I'm on a diet at the moment, and I'm not allowed to eat anything unhealthy...

3 replies

You can't be serious with that question, right?

I was probably sleep-deprived when I asked that question

I tend to be sleep-deprived alot...

Why not try Greek Yog. ? It contains no fat and is thick and creamy.

You may be able to, but I think the consistency will be much more runny!

Is there an alternative to heavy cream for people who can't eat dairy?

3 replies

Try Coconut Cream/Milk.

You can use non-dairy creamer in place of it, but I didn't like the taste of it. You may be able to find one that works, though!

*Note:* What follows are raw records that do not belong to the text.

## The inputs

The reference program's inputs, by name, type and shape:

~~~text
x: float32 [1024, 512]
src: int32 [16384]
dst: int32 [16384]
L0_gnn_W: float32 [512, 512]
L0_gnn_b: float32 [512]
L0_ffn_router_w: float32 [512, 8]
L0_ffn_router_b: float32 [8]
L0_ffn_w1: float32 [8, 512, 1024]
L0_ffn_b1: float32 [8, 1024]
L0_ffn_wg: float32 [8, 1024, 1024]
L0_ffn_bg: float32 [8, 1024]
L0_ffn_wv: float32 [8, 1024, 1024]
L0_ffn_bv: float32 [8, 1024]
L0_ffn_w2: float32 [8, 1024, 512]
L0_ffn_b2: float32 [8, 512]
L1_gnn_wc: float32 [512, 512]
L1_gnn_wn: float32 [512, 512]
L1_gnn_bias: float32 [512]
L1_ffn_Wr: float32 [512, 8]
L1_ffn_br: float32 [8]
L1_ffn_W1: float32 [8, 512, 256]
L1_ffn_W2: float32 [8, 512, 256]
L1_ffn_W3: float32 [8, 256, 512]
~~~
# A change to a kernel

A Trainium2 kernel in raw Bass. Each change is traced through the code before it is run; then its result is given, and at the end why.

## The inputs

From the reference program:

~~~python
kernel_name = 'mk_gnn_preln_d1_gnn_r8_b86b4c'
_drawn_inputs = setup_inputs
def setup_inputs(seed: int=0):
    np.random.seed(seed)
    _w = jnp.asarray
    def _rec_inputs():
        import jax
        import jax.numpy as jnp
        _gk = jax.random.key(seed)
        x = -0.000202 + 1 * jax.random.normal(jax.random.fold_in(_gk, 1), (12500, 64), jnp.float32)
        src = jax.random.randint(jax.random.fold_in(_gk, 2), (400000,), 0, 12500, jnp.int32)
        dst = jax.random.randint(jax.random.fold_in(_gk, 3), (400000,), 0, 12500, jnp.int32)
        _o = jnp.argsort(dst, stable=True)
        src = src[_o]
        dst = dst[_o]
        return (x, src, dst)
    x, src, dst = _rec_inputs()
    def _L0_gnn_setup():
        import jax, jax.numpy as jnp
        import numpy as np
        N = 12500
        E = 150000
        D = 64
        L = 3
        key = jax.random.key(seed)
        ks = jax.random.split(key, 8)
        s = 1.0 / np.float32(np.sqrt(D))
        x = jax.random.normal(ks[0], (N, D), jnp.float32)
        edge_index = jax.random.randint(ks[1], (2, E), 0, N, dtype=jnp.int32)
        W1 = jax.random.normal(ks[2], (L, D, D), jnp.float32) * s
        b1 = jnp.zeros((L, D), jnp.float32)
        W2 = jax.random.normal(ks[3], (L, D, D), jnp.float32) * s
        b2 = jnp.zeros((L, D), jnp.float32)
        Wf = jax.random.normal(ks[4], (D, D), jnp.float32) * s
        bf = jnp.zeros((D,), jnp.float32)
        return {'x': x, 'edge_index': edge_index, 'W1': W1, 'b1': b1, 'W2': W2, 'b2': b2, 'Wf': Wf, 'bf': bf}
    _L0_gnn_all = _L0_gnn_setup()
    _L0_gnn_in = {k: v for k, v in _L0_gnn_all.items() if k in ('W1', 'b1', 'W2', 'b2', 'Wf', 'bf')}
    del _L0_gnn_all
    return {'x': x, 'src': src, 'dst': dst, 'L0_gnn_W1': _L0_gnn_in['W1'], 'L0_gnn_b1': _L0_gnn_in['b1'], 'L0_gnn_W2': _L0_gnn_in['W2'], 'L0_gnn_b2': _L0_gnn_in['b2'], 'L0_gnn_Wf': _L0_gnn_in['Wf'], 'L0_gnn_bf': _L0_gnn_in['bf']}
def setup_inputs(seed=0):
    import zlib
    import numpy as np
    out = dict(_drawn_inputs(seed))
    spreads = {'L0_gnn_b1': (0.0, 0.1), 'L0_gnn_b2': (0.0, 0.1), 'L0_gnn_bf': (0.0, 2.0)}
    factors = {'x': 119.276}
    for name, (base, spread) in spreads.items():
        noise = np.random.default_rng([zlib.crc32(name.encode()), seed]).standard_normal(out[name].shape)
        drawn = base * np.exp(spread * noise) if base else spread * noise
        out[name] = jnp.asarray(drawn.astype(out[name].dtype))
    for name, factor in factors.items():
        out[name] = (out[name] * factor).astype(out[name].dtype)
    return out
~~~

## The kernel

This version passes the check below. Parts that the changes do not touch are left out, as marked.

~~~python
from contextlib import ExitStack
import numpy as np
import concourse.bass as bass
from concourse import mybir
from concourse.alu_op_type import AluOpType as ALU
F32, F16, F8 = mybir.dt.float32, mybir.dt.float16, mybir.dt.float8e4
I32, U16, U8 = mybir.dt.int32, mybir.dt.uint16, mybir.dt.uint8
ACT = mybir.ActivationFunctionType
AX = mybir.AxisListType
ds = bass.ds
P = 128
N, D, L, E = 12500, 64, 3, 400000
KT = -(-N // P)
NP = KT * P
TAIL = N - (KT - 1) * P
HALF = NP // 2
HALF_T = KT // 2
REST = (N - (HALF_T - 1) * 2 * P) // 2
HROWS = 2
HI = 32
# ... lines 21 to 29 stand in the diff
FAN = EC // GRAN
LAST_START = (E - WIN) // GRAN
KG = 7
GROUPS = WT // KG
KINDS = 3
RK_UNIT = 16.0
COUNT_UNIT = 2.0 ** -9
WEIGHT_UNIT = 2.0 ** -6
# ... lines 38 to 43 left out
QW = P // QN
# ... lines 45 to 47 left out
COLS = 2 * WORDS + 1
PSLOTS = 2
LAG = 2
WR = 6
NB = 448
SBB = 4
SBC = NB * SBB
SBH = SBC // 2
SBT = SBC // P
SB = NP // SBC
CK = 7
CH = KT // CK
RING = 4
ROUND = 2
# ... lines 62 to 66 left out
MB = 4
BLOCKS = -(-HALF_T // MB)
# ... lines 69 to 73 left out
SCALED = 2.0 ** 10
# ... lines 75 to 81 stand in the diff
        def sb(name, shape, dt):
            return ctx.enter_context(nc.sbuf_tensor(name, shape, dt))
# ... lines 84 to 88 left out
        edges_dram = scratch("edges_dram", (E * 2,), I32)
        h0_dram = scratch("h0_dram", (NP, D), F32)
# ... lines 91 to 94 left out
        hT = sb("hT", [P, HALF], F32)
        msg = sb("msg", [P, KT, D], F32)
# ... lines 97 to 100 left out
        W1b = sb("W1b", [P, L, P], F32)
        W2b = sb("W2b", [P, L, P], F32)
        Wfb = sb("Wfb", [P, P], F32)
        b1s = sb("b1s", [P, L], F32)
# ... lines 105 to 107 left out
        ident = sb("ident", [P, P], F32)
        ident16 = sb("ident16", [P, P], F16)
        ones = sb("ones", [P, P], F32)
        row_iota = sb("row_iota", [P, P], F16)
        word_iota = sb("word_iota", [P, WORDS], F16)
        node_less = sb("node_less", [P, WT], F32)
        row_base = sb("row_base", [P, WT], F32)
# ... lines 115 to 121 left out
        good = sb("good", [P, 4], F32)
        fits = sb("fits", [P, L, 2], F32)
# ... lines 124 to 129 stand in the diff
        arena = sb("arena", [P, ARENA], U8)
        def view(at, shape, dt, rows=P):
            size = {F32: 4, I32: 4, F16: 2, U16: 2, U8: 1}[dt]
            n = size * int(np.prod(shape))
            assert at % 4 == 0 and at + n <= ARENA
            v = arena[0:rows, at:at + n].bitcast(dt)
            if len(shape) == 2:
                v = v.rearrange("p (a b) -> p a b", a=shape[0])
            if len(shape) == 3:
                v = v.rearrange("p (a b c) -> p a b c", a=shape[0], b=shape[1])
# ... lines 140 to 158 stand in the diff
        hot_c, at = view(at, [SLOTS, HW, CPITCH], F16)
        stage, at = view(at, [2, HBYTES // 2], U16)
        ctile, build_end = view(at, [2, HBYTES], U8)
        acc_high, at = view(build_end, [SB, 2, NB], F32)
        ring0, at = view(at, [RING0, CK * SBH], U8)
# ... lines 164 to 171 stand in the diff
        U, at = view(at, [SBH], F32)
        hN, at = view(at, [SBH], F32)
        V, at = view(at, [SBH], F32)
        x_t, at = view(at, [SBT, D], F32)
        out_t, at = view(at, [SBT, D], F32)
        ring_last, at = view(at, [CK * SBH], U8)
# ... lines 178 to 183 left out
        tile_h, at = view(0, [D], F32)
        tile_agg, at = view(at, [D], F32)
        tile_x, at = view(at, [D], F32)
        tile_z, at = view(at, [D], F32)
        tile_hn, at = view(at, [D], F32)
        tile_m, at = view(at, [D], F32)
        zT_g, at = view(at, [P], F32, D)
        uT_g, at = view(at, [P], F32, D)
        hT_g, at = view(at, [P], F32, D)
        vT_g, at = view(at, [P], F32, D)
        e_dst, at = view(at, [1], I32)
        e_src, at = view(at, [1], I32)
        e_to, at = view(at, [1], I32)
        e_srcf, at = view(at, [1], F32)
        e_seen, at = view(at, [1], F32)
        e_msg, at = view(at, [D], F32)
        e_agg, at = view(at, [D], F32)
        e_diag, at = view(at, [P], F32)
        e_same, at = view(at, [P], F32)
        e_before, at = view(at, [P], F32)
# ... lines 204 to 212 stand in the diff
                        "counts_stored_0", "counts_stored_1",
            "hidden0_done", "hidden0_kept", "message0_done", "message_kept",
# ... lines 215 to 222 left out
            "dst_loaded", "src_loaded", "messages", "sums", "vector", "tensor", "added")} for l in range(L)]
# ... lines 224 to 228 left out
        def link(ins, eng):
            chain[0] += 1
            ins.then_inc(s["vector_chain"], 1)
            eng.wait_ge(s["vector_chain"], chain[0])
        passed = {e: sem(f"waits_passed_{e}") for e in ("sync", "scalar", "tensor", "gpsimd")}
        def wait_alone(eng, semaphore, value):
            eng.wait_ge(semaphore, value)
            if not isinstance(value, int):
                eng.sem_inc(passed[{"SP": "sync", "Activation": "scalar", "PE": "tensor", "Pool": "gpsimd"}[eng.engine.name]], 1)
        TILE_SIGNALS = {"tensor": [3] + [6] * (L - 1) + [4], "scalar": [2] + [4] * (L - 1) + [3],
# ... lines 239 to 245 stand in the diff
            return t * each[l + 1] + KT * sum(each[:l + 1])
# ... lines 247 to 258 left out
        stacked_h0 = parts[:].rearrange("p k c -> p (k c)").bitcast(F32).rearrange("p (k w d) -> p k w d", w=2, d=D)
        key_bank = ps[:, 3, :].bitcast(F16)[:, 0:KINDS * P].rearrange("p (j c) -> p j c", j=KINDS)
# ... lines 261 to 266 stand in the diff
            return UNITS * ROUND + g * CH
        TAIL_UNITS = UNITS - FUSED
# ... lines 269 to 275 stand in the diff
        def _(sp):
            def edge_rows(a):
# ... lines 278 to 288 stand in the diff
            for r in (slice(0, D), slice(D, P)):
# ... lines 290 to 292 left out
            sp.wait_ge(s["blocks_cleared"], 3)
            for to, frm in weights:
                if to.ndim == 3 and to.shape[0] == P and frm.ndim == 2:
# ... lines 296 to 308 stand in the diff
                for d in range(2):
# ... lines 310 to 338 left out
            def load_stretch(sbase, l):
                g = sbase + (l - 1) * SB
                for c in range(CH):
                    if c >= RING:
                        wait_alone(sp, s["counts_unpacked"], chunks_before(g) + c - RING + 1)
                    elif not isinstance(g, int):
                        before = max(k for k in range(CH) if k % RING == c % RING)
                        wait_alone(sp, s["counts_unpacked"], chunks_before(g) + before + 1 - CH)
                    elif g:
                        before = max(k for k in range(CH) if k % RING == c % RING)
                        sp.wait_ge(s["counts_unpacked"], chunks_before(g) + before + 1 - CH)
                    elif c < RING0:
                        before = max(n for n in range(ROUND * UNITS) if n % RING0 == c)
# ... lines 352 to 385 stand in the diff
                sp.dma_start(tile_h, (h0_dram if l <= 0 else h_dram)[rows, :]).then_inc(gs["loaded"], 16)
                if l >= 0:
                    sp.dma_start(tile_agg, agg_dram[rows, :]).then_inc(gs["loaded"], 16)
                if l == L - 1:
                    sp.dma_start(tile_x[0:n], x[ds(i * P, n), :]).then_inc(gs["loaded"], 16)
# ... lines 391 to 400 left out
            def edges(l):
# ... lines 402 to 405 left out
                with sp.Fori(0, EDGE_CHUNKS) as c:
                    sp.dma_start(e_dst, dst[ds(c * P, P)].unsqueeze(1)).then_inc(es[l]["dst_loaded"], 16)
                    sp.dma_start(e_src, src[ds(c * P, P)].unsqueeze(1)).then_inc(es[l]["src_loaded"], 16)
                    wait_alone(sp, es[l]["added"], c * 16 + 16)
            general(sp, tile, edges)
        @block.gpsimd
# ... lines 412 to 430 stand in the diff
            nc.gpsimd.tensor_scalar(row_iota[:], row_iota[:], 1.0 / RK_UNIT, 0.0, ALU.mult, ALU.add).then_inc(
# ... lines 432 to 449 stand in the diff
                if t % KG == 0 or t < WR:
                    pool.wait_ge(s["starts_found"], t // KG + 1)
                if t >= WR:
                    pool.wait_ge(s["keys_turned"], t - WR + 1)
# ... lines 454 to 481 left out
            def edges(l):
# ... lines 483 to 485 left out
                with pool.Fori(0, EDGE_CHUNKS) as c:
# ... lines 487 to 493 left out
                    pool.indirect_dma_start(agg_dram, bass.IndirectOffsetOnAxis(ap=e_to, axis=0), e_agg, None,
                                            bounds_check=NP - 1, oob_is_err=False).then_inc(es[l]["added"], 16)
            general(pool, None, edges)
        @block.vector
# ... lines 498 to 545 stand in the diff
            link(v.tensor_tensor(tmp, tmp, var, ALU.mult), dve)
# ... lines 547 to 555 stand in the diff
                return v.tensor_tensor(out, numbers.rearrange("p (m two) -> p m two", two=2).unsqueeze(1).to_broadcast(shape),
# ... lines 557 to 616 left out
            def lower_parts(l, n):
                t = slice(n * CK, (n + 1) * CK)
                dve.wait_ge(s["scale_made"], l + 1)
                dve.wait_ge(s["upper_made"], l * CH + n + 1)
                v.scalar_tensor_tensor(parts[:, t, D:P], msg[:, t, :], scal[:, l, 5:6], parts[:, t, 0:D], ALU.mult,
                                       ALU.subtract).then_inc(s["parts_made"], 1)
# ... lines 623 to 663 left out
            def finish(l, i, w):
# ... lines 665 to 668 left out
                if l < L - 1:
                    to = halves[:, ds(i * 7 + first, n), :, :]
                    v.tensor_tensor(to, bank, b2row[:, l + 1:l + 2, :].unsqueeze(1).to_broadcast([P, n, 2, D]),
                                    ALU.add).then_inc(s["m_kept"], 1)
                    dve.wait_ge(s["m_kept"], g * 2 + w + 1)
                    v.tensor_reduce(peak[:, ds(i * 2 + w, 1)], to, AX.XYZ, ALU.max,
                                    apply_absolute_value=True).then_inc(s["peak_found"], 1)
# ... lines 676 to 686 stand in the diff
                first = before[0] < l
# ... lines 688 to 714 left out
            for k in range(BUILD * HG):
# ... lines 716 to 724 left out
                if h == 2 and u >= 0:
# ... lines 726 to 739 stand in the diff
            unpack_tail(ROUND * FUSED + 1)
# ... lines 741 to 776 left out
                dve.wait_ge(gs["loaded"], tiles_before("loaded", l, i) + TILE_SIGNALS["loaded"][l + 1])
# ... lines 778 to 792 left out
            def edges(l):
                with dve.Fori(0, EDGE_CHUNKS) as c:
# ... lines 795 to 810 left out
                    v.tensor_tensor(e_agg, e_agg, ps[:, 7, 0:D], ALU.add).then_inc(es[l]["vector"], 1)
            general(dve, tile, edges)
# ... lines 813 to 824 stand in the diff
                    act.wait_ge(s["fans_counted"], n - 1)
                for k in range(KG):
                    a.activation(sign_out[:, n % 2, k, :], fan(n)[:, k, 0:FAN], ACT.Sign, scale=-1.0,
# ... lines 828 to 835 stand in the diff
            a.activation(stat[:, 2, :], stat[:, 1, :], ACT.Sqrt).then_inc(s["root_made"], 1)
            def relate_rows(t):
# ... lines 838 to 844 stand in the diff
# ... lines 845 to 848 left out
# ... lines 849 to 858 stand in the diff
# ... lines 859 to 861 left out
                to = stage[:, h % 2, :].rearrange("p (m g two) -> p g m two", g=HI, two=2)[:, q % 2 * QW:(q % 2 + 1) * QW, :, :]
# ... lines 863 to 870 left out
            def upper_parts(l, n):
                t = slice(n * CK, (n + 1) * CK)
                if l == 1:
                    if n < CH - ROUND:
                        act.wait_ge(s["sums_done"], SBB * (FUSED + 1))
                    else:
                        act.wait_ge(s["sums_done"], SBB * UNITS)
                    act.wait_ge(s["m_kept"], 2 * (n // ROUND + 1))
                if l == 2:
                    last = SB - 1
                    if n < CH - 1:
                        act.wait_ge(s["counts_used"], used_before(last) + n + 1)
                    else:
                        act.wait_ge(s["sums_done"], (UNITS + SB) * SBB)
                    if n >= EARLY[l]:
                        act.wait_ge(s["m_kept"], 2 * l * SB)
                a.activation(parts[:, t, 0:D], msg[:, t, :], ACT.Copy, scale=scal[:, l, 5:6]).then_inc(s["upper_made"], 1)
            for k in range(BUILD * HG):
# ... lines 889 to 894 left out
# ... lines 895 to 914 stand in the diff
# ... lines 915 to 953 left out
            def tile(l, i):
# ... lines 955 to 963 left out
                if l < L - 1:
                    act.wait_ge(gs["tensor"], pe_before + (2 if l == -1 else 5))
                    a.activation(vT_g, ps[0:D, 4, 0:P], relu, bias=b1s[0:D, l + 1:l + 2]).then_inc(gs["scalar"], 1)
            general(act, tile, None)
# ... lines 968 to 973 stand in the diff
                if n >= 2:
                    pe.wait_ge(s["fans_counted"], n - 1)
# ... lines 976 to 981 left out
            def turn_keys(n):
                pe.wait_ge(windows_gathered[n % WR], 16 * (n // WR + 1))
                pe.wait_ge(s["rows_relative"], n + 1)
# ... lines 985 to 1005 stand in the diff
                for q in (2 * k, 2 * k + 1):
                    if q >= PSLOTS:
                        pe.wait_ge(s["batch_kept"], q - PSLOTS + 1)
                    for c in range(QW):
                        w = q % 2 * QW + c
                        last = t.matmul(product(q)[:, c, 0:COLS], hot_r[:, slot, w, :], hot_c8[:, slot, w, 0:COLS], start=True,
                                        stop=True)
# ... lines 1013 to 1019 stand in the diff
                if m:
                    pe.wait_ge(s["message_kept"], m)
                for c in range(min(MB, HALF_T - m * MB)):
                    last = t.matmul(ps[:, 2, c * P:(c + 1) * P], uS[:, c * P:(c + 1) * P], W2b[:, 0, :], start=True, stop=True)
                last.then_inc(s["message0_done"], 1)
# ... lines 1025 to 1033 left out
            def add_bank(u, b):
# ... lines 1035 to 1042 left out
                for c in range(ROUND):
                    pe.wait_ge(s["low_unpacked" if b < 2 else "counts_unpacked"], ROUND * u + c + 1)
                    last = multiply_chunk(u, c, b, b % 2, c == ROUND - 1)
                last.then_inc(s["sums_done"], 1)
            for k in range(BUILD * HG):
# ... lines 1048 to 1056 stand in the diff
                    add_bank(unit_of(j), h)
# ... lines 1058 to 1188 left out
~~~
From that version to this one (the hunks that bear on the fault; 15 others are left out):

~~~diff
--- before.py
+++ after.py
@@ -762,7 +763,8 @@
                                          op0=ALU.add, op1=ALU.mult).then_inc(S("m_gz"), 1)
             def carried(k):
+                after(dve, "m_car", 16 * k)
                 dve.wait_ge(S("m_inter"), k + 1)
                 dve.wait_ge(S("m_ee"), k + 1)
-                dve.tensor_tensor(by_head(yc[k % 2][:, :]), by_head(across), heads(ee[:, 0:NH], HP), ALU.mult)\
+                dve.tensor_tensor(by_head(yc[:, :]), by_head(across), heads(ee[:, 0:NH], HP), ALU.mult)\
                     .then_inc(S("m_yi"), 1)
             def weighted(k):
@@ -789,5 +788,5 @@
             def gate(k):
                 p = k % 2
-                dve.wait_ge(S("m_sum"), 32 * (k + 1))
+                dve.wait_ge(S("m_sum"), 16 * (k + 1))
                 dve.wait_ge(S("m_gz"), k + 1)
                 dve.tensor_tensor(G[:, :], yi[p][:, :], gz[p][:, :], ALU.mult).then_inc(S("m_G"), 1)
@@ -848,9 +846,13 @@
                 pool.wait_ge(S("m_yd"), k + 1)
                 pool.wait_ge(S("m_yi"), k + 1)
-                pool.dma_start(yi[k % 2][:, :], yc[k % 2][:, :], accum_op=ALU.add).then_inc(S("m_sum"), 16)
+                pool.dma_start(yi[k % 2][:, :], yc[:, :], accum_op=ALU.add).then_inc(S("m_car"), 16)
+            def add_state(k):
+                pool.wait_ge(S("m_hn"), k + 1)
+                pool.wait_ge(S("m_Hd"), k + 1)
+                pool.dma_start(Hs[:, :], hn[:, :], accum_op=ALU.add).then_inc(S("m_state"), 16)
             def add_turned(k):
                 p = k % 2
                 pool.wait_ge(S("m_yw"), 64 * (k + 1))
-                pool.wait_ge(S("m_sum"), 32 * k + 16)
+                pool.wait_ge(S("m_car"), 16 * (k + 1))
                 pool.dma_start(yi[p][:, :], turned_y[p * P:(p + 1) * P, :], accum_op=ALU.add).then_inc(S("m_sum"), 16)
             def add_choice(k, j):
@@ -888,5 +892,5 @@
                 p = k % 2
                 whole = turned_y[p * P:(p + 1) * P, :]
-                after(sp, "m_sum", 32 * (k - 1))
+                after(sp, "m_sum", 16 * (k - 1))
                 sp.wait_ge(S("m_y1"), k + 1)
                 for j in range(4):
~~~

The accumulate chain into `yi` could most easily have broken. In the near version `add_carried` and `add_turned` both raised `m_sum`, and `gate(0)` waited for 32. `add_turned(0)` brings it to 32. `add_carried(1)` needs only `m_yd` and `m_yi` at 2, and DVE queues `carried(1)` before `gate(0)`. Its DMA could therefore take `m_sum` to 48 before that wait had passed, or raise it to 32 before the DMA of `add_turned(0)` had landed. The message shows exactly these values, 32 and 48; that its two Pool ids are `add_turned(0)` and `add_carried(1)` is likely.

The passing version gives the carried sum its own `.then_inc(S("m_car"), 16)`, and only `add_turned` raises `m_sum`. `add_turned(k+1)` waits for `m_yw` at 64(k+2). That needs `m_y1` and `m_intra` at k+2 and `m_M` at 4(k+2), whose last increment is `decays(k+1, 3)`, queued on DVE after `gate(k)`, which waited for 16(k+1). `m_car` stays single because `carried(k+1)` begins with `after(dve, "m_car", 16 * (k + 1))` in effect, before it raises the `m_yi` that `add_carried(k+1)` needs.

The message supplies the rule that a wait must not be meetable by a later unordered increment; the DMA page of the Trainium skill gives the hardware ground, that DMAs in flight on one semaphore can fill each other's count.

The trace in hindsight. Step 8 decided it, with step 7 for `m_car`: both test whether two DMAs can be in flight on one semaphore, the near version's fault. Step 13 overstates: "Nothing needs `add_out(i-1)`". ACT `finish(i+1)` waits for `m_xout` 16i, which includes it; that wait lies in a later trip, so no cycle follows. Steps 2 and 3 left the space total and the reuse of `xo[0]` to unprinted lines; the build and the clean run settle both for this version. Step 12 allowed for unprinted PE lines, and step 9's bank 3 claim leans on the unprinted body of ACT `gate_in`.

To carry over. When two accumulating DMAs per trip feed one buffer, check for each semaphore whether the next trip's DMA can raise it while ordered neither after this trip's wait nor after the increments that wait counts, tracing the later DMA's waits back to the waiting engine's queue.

I also should not be eating dairy, but the internet loves sweets so I always find myself cooking with lots of dairy and eating through the pain. ;)

You could make snickers bars or something with this

1 reply

you sir are a genius

Loved it! Thanks.

Thanks for the yummy recipe!

Mother of all sweets.. this looks amazing. And made in a microwave? I wouldn't guess it if you didn't say. What if you add peanuts?

A jar for storage? What storage? This gorgeous stuff will be gone as soon as it's cool enough to not scald my tongue! Thank you.

I think I will serve this with... more of that sauce!

You're Evil...Pure Evil

I don't know whether I love you or hate you! :-) Caramel is the best...well...second to chocolate. Thank you for sharing!